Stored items
========================================================================
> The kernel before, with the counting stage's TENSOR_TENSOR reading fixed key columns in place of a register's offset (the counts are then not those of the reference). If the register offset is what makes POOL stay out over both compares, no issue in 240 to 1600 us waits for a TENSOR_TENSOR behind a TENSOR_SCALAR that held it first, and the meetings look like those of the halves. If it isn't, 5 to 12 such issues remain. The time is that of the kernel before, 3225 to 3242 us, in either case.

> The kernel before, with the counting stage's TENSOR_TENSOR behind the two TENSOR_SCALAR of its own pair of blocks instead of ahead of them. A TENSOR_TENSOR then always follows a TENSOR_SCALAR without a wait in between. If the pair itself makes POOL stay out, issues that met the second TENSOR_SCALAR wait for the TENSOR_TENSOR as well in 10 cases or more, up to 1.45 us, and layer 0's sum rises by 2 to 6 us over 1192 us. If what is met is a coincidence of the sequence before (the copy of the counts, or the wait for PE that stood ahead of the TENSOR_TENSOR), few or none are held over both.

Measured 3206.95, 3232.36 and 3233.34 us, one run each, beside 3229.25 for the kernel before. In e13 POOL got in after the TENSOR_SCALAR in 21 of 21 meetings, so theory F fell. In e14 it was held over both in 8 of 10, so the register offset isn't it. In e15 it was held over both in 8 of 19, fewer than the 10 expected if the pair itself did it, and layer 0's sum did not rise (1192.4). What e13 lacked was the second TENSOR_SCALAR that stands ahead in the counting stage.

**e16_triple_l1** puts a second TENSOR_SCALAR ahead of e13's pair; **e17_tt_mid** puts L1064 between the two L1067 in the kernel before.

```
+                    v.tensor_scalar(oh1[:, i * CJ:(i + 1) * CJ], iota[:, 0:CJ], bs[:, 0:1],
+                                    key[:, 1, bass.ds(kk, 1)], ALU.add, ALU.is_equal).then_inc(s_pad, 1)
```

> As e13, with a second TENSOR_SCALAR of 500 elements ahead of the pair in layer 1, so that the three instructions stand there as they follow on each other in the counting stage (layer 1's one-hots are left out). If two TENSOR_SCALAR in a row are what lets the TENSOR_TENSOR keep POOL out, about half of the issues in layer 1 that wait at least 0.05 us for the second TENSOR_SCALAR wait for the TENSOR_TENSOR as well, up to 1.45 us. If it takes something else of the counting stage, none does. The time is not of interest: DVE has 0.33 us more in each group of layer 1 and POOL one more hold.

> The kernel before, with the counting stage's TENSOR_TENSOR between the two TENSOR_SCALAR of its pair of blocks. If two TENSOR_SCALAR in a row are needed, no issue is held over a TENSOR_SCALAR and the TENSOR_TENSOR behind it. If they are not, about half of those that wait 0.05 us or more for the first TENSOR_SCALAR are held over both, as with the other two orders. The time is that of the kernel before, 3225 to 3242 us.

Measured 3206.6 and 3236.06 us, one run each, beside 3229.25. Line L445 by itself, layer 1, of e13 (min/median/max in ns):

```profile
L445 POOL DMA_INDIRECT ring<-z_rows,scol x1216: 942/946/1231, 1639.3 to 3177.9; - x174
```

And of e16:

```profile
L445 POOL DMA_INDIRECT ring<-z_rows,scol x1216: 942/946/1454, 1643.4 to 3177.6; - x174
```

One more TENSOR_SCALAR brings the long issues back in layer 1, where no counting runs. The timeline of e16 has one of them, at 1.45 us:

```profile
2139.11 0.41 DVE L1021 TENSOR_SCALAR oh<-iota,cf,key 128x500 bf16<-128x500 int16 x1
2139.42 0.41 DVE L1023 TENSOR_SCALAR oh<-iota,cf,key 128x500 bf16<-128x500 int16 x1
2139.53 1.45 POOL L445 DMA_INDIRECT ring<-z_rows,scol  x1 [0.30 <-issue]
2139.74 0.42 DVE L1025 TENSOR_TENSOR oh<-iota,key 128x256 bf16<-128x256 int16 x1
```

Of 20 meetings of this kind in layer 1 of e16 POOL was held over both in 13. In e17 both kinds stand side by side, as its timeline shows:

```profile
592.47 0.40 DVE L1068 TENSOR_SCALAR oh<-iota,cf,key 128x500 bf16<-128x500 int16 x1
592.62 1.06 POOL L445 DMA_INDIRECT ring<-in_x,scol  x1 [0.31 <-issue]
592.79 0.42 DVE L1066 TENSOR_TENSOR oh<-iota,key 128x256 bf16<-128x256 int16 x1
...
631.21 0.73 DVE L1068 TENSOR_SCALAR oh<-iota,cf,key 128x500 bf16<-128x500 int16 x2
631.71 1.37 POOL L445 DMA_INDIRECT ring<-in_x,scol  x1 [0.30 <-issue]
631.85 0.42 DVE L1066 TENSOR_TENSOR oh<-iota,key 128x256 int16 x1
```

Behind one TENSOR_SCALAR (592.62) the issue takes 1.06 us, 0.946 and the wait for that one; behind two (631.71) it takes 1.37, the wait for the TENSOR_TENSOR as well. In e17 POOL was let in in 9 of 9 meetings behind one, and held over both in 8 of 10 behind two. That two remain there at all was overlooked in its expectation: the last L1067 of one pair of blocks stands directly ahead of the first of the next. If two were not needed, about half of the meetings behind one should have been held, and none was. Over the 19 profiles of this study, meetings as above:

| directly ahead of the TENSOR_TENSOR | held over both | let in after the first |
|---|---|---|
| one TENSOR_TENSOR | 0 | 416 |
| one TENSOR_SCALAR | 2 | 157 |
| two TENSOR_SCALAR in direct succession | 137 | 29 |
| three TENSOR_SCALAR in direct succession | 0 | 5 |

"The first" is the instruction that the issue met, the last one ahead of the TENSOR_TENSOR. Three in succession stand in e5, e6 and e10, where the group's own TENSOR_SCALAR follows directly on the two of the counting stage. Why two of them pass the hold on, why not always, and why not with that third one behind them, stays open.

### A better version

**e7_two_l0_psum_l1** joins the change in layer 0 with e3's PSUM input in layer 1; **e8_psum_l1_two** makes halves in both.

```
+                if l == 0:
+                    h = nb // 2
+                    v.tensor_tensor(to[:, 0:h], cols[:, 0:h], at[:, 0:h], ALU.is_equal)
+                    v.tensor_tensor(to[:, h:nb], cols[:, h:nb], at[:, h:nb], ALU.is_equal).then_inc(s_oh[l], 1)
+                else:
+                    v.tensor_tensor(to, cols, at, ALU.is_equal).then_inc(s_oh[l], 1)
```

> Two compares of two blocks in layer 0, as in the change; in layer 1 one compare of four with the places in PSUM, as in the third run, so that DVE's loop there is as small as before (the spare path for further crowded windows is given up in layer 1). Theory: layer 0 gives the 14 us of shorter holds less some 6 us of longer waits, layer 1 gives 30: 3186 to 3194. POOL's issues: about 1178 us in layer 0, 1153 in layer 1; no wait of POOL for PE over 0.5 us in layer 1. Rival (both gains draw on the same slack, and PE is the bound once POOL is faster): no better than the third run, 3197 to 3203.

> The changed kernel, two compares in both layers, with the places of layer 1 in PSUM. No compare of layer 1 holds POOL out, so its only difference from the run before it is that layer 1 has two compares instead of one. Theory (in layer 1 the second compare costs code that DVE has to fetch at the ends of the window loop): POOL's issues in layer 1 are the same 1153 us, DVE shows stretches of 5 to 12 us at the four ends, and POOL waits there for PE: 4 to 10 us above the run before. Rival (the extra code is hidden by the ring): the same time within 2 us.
========================================================================
# PROBLEM DESCRIPTION
Your task is to gather all lines from the entries above that hold the word "timeline".

# OUTPUT
One more TENSOR_SCALAR brings the long issues back in layer 1, where no counting runs. The timeline of e16 has one of them, at 1.45 us:
Of 20 meetings of this kind in layer 1 of e16 POOL was held over both in 13. In e17 both kinds stand side by side, as its timeline shows:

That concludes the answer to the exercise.